A line qualifies if it holds the string "against". Copy every qualifying line from the records.

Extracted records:
Content starts

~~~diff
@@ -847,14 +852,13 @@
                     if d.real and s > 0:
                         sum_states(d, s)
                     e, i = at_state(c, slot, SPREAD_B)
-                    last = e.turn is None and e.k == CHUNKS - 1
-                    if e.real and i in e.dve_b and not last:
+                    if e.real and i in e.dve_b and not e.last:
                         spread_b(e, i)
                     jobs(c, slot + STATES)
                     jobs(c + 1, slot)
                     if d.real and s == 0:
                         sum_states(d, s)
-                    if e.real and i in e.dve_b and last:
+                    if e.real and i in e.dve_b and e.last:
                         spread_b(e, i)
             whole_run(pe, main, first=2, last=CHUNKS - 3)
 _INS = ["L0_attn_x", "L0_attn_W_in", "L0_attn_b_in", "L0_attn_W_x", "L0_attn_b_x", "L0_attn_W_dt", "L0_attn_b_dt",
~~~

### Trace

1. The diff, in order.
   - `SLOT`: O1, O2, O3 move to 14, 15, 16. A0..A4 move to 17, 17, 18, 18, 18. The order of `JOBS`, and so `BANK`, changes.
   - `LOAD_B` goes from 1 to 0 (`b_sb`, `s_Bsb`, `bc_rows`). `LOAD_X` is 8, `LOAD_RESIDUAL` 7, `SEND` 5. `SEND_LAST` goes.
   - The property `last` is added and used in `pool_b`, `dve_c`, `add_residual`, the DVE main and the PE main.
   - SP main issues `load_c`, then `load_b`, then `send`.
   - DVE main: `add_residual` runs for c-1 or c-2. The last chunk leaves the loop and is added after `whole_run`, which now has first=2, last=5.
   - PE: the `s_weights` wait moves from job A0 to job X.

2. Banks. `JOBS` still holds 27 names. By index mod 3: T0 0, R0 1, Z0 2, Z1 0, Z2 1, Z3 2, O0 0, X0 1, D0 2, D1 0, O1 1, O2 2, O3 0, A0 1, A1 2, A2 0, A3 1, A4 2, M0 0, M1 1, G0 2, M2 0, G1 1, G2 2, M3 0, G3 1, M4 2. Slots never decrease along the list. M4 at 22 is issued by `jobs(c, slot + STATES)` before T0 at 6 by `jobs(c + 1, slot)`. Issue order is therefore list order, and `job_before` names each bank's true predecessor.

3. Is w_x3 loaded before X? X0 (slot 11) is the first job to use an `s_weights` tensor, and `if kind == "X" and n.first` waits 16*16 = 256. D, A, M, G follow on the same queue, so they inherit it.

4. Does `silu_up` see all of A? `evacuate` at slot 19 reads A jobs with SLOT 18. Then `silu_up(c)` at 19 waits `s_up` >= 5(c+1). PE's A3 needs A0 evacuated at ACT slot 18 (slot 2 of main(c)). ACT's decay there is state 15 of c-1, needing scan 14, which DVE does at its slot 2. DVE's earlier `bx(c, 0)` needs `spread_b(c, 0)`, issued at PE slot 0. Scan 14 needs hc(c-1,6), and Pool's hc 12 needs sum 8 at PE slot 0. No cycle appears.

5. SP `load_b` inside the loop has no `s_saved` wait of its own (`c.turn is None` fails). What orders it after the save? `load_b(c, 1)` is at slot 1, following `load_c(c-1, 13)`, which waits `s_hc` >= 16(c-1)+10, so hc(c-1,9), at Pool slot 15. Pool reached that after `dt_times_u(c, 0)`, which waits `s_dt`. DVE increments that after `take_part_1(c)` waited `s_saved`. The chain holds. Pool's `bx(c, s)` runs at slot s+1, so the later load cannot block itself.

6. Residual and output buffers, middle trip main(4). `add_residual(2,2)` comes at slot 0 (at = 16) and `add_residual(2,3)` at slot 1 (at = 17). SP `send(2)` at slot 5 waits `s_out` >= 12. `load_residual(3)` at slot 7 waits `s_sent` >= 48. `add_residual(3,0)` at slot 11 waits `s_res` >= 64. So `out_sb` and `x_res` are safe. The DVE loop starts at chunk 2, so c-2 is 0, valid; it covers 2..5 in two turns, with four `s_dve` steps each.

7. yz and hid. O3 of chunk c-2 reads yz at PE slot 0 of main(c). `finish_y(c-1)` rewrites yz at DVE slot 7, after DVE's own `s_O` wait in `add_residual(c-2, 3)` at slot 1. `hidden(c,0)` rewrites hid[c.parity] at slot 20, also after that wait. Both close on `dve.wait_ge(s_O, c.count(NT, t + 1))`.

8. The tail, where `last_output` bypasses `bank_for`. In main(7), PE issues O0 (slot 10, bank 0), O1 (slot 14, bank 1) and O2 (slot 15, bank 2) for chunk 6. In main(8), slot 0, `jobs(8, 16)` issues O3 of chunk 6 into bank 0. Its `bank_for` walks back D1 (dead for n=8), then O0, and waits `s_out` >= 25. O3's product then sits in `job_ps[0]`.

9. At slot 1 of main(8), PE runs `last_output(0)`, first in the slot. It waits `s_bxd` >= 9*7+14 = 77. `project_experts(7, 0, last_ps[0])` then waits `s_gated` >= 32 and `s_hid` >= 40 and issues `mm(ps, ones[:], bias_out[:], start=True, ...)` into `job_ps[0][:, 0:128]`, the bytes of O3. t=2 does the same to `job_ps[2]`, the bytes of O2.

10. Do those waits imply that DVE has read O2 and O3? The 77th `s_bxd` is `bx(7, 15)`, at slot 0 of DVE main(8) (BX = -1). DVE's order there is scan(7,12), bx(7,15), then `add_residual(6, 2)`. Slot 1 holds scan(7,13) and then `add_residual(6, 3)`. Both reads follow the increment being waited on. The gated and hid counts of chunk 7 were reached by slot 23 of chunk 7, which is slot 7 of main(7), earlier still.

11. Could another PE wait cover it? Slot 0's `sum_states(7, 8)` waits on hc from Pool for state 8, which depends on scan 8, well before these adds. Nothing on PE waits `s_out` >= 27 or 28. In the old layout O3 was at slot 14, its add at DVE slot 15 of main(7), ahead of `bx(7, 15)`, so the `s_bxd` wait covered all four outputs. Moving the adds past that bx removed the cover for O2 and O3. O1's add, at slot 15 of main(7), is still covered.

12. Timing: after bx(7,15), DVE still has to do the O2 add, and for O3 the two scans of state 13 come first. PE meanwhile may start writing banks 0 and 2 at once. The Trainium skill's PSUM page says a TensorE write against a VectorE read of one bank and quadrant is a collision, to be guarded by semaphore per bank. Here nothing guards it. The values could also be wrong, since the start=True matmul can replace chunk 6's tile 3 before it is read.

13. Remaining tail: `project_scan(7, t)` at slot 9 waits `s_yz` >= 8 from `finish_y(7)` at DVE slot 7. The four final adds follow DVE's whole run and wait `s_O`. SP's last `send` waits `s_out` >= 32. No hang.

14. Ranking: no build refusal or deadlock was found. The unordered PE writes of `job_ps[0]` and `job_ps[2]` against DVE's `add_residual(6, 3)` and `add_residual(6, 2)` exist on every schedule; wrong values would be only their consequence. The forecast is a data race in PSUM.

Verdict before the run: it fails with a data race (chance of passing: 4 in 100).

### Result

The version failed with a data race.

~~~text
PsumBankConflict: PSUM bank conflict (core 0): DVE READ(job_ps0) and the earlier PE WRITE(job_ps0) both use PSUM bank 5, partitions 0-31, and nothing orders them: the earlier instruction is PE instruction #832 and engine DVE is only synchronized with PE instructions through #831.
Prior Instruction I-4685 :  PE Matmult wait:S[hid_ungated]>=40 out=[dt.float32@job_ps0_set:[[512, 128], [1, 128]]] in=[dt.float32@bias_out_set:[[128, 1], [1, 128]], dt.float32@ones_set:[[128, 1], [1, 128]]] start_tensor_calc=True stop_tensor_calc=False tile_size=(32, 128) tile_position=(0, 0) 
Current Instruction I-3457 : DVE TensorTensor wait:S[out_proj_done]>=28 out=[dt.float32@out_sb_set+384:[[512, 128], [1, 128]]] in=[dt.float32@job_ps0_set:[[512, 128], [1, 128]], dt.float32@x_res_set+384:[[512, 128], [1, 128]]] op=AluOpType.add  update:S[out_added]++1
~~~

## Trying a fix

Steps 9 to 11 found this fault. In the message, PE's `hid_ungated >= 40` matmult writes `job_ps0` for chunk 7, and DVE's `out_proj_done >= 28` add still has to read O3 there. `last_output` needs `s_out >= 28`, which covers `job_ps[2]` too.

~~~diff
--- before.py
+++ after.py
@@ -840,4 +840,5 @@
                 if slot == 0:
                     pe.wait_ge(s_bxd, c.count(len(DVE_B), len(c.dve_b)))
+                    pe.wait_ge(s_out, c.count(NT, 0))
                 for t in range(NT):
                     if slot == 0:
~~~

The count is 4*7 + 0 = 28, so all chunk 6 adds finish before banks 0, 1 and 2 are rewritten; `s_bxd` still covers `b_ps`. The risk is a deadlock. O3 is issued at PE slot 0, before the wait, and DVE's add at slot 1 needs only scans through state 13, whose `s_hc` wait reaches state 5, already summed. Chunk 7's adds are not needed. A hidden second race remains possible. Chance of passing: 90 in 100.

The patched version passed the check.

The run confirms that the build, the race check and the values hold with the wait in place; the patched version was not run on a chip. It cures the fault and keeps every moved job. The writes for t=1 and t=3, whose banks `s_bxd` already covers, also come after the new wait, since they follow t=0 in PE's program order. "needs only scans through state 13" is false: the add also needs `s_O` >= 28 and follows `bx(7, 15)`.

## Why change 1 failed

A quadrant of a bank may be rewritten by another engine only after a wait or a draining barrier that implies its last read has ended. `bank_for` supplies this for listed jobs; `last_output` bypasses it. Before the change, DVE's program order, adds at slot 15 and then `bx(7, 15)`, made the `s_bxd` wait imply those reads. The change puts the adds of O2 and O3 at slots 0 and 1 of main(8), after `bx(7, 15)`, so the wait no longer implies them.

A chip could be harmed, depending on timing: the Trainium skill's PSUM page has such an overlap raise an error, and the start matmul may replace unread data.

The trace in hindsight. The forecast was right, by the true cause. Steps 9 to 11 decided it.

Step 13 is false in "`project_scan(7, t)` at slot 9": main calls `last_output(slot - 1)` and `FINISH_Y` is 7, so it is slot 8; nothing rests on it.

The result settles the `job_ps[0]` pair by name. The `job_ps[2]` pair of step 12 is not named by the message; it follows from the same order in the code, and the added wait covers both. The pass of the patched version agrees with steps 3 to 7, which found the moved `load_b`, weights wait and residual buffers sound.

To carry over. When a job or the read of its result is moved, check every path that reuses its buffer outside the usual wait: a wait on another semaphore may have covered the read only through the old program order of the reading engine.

Content ends

ANSWER TO THIS PROBLEM:
12. Timing: after bx(7,15), DVE still has to do the O2 add, and for O3 the two scans of state 13 come first. PE meanwhile may start writing banks 0 and 2 at once. The Trainium skill's PSUM page says a TensorE write against a VectorE read of one bank and quadrant is a collision, to be guarded by semaphore per bank. Here nothing guards it. The values could also be wrong, since the start=True matmul can replace chunk 6's tile 3 before it is read.
14. Ranking: no build refusal or deadlock was found. The unordered PE writes of `job_ps[0]` and `job_ps[2]` against DVE's `add_residual(6, 3)` and `add_residual(6, 2)` exist on every schedule; wrong values would be only their consequence. The forecast is a data race in PSUM.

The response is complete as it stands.